Segment Open

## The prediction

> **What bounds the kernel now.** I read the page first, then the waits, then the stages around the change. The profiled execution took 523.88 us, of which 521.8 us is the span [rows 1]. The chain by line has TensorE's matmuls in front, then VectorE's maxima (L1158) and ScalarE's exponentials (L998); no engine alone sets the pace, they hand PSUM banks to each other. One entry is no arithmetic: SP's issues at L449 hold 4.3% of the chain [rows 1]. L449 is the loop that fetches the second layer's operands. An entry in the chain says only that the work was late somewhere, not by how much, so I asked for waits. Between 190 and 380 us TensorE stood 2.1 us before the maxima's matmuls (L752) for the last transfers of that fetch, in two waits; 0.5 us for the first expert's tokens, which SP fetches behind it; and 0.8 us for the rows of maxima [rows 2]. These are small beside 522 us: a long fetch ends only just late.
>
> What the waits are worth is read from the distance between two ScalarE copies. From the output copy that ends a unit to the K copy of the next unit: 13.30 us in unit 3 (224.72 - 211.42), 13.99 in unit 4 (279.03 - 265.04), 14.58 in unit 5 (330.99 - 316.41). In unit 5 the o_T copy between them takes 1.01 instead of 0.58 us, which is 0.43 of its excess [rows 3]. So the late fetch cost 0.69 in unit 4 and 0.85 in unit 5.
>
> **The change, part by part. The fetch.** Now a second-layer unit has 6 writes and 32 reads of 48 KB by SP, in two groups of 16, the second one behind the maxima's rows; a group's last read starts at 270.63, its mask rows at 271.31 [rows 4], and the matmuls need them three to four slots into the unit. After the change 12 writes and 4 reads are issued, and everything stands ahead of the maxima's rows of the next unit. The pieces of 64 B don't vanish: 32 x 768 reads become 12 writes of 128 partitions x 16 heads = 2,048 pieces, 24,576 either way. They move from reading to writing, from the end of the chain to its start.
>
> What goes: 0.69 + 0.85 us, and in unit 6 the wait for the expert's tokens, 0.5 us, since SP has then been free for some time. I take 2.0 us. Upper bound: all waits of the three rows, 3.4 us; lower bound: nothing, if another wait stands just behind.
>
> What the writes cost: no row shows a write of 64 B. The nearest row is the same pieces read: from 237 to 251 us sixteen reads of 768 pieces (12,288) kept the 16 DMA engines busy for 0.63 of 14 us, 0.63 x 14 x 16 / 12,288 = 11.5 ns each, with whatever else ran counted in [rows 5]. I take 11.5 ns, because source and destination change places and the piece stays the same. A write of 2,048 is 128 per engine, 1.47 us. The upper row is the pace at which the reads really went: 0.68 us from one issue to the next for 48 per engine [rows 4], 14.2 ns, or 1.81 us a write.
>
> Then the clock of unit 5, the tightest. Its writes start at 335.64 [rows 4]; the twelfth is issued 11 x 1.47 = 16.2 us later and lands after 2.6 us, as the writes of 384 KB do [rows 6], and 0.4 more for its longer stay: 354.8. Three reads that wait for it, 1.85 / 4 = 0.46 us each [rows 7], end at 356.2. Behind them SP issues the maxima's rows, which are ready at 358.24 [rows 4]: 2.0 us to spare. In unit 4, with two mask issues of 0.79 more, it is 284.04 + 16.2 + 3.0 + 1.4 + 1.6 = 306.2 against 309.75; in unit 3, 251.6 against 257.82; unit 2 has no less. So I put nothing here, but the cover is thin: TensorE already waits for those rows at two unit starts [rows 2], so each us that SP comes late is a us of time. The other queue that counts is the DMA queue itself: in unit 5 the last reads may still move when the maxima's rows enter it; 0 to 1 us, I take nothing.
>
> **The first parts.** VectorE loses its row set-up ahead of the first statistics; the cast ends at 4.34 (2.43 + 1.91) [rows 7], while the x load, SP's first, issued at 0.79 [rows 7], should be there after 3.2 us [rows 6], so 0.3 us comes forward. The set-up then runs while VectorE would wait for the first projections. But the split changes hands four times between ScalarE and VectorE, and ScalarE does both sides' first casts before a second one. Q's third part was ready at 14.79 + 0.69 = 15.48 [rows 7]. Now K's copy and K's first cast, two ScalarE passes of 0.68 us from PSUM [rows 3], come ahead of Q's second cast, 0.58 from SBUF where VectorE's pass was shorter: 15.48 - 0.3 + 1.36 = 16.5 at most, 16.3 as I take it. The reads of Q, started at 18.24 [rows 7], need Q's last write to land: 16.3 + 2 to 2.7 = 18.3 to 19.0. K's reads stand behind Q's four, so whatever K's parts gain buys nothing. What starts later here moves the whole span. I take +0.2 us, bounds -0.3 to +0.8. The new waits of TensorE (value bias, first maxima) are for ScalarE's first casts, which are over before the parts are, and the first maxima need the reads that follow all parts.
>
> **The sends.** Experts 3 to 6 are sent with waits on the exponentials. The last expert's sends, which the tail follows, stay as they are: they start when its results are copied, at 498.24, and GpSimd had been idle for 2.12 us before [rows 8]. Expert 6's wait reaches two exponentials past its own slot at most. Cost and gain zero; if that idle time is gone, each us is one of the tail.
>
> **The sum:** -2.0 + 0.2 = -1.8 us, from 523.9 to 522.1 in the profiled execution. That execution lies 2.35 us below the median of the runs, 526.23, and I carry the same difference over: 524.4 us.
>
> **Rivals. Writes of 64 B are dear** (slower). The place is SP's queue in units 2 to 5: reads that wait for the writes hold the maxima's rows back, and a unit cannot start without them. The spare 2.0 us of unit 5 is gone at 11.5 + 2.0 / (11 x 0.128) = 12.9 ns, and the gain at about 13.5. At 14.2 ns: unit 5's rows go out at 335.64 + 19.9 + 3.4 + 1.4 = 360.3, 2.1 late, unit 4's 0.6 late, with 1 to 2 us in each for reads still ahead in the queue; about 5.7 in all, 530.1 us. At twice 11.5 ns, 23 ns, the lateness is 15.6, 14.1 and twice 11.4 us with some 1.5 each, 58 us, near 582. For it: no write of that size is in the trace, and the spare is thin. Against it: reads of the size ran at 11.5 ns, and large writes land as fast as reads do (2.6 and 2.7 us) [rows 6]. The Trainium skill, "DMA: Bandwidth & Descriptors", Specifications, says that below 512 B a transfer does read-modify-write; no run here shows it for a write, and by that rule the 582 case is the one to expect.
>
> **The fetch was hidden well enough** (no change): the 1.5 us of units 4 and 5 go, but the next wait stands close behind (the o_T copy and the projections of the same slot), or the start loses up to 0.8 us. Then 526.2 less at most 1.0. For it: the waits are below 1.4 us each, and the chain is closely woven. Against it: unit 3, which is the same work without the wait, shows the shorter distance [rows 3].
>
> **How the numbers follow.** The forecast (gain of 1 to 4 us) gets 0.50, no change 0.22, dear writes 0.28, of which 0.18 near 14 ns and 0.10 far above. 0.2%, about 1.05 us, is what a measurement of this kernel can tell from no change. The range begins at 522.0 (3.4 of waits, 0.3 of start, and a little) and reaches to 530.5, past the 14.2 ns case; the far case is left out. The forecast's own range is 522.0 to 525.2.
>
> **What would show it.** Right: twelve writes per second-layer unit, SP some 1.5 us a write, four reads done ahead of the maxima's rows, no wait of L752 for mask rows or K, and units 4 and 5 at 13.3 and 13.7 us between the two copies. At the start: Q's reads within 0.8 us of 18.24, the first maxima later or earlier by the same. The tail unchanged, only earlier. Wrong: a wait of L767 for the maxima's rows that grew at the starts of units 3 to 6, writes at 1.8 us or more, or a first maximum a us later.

Segment Closed

## Task brief
Return the entries in full, keeping every line exactly as it is.

## Answer box
## The prediction

> **What bounds the kernel now.** I read the page first, then the waits, then the stages around the change. The profiled execution took 523.88 us, of which 521.8 us is the span [rows 1]. The chain by line has TensorE's matmuls in front, then VectorE's maxima (L1158) and ScalarE's exponentials (L998); no engine alone sets the pace, they hand PSUM banks to each other. One entry is no arithmetic: SP's issues at L449 hold 4.3% of the chain [rows 1]. L449 is the loop that fetches the second layer's operands. An entry in the chain says only that the work was late somewhere, not by how much, so I asked for waits. Between 190 and 380 us TensorE stood 2.1 us before the maxima's matmuls (L752) for the last transfers of that fetch, in two waits; 0.5 us for the first expert's tokens, which SP fetches behind it; and 0.8 us for the rows of maxima [rows 2]. These are small beside 522 us: a long fetch ends only just late.
>
> What the waits are worth is read from the distance between two ScalarE copies. From the output copy that ends a unit to the K copy of the next unit: 13.30 us in unit 3 (224.72 - 211.42), 13.99 in unit 4 (279.03 - 265.04), 14.58 in unit 5 (330.99 - 316.41). In unit 5 the o_T copy between them takes 1.01 instead of 0.58 us, which is 0.43 of its excess [rows 3]. So the late fetch cost 0.69 in unit 4 and 0.85 in unit 5.
>
> **The change, part by part. The fetch.** Now a second-layer unit has 6 writes and 32 reads of 48 KB by SP, in two groups of 16, the second one behind the maxima's rows; a group's last read starts at 270.63, its mask rows at 271.31 [rows 4], and the matmuls need them three to four slots into the unit. After the change 12 writes and 4 reads are issued, and everything stands ahead of the maxima's rows of the next unit. The pieces of 64 B don't vanish: 32 x 768 reads become 12 writes of 128 partitions x 16 heads = 2,048 pieces, 24,576 either way. They move from reading to writing, from the end of the chain to its start.
>
> What goes: 0.69 + 0.85 us, and in unit 6 the wait for the expert's tokens, 0.5 us, since SP has then been free for some time. I take 2.0 us. Upper bound: all waits of the three rows, 3.4 us; lower bound: nothing, if another wait stands just behind.
>
> What the writes cost: no row shows a write of 64 B. The nearest row is the same pieces read: from 237 to 251 us sixteen reads of 768 pieces (12,288) kept the 16 DMA engines busy for 0.63 of 14 us, 0.63 x 14 x 16 / 12,288 = 11.5 ns each, with whatever else ran counted in [rows 5]. I take 11.5 ns, because source and destination change places and the piece stays the same. A write of 2,048 is 128 per engine, 1.47 us. The upper row is the pace at which the reads really went: 0.68 us from one issue to the next for 48 per engine [rows 4], 14.2 ns, or 1.81 us a write.
>
> Then the clock of unit 5, the tightest. Its writes start at 335.64 [rows 4]; the twelfth is issued 11 x 1.47 = 16.2 us later and lands after 2.6 us, as the writes of 384 KB do [rows 6], and 0.4 more for its longer stay: 354.8. Three reads that wait for it, 1.85 / 4 = 0.46 us each [rows 7], end at 356.2. Behind them SP issues the maxima's rows, which are ready at 358.24 [rows 4]: 2.0 us to spare. In unit 4, with two mask issues of 0.79 more, it is 284.04 + 16.2 + 3.0 + 1.4 + 1.6 = 306.2 against 309.75; in unit 3, 251.6 against 257.82; unit 2 has no less. So I put nothing here, but the cover is thin: TensorE already waits for those rows at two unit starts [rows 2], so each us that SP comes late is a us of time. The other queue that counts is the DMA queue itself: in unit 5 the last reads may still move when the maxima's rows enter it; 0 to 1 us, I take nothing.
>
> **The first parts.** VectorE loses its row set-up ahead of the first statistics; the cast ends at 4.34 (2.43 + 1.91) [rows 7], while the x load, SP's first, issued at 0.79 [rows 7], should be there after 3.2 us [rows 6], so 0.3 us comes forward. The set-up then runs while VectorE would wait for the first projections. But the split changes hands four times between ScalarE and VectorE, and ScalarE does both sides' first casts before a second one. Q's third part was ready at 14.79 + 0.69 = 15.48 [rows 7]. Now K's copy and K's first cast, two ScalarE passes of 0.68 us from PSUM [rows 3], come ahead of Q's second cast, 0.58 from SBUF where VectorE's pass was shorter: 15.48 - 0.3 + 1.36 = 16.5 at most, 16.3 as I take it. The reads of Q, started at 18.24 [rows 7], need Q's last write to land: 16.3 + 2 to 2.7 = 18.3 to 19.0. K's reads stand behind Q's four, so whatever K's parts gain buys nothing. What starts later here moves the whole span. I take +0.2 us, bounds -0.3 to +0.8. The new waits of TensorE (value bias, first maxima) are for ScalarE's first casts, which are over before the parts are, and the first maxima need the reads that follow all parts.
>
> **The sends.** Experts 3 to 6 are sent with waits on the exponentials. The last expert's sends, which the tail follows, stay as they are: they start when its results are copied, at 498.24, and GpSimd had been idle for 2.12 us before [rows 8]. Expert 6's wait reaches two exponentials past its own slot at most. Cost and gain zero; if that idle time is gone, each us is one of the tail.
>
> **The sum:** -2.0 + 0.2 = -1.8 us, from 523.9 to 522.1 in the profiled execution. That execution lies 2.35 us below the median of the runs, 526.23, and I carry the same difference over: 524.4 us.
>
> **Rivals. Writes of 64 B are dear** (slower). The place is SP's queue in units 2 to 5: reads that wait for the writes hold the maxima's rows back, and a unit cannot start without them. The spare 2.0 us of unit 5 is gone at 11.5 + 2.0 / (11 x 0.128) = 12.9 ns, and the gain at about 13.5. At 14.2 ns: unit 5's rows go out at 335.64 + 19.9 + 3.4 + 1.4 = 360.3, 2.1 late, unit 4's 0.6 late, with 1 to 2 us in each for reads still ahead in the queue; about 5.7 in all, 530.1 us. At twice 11.5 ns, 23 ns, the lateness is 15.6, 14.1 and twice 11.4 us with some 1.5 each, 58 us, near 582. For it: no write of that size is in the trace, and the spare is thin. Against it: reads of the size ran at 11.5 ns, and large writes land as fast as reads do (2.6 and 2.7 us) [rows 6]. The Trainium skill, "DMA: Bandwidth & Descriptors", Specifications, says that below 512 B a transfer does read-modify-write; no run here shows it for a write, and by that rule the 582 case is the one to expect.
>
> **The fetch was hidden well enough** (no change): the 1.5 us of units 4 and 5 go, but the next wait stands close behind (the o_T copy and the projections of the same slot), or the start loses up to 0.8 us. Then 526.2 less at most 1.0. For it: the waits are below 1.4 us each, and the chain is closely woven. Against it: unit 3, which is the same work without the wait, shows the shorter distance [rows 3].
>
> **How the numbers follow.** The forecast (gain of 1 to 4 us) gets 0.50, no change 0.22, dear writes 0.28, of which 0.18 near 14 ns and 0.10 far above. 0.2%, about 1.05 us, is what a measurement of this kernel can tell from no change. The range begins at 522.0 (3.4 of waits, 0.3 of start, and a little) and reaches to 530.5, past the 14.2 ns case; the far case is left out. The forecast's own range is 522.0 to 525.2.
>
> **What would show it.** Right: twelve writes per second-layer unit, SP some 1.5 us a write, four reads done ahead of the maxima's rows, no wait of L752 for mask rows or K, and units 4 and 5 at 13.3 and 13.7 us between the two copies. At the start: Q's reads within 0.8 us of 18.24, the first maxima later or earlier by the same. The tail unchanged, only earlier. Wrong: a wait of L767 for the maxima's rows that grew at the starts of units 3 to 6, writes at 1.8 us or more, or a first maximum a us later.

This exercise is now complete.